With expected debt reduction over the next year, brokerages are bullish. Analysts at Edelweiss Securities expect the performance to be driven by domestic operations on the back of stable spreads, ramp-up at Bhushan Steel, and the possibility of an improvement in its profitability.
The company has reported domestic per tonne profitability at Rs 19,242, up 73.7 per cent year-on-year, or YoY (11.1 per cent sequentially), while analysts say, adjusted for one-offs, it is at Rs 18,100 levels (still up 65 per cent YoY). This is much higher, compared to peers such as JSW Steel’s Rs 12,389.
The stock, however, has been under pressure in the past few months. Analysts at Prabhudas Lilladher attribute the current weakness to initiation of investigation in the proposed joint venture (JV) of Tata Steel Europe (TSE) with ThyssenKrupp, and uncertainty over acquisition of Bhushan Power and Steel.

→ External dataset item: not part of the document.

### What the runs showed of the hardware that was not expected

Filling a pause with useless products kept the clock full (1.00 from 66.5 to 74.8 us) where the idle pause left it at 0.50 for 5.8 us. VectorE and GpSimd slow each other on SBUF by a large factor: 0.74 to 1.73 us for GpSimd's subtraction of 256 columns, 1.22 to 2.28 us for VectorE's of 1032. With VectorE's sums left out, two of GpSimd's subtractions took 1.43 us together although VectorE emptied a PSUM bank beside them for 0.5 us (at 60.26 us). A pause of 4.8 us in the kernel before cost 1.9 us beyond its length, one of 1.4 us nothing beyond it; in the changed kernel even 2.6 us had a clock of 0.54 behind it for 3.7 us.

The investigation initiated by European Commission is a routine exercise and, given the seriousness of both the partners, remedial action will be taken to address the concerns of authorities, say analysts. With regard to Bhushan Power & Steel acquisition, analysts observe Tata Steel may not go too aggressive since Usha Martin’s acquisition has fulfilled objectives of expansion in the long products basket.
Abhisar Jain at Centrum Broking says there are expectations about further inorganic acquisition efforts taking a backseat. The brokerages are of the view that strong domestic cash flows will pave the way for deleveraging.
The second quarter results have been well above consensus estimates, but the key positive is a clear indication on deleveraging ahead by $1 billion over the next 12 months.
Debt reduction is expected to be led by internal accruals and strategic initiatives. This does not factor in debt reduction, with the formation of the JV with ThyssenKrupp for the European business. Net debt has been flattish, sequentially, at $15 billion at the end of the September quarter.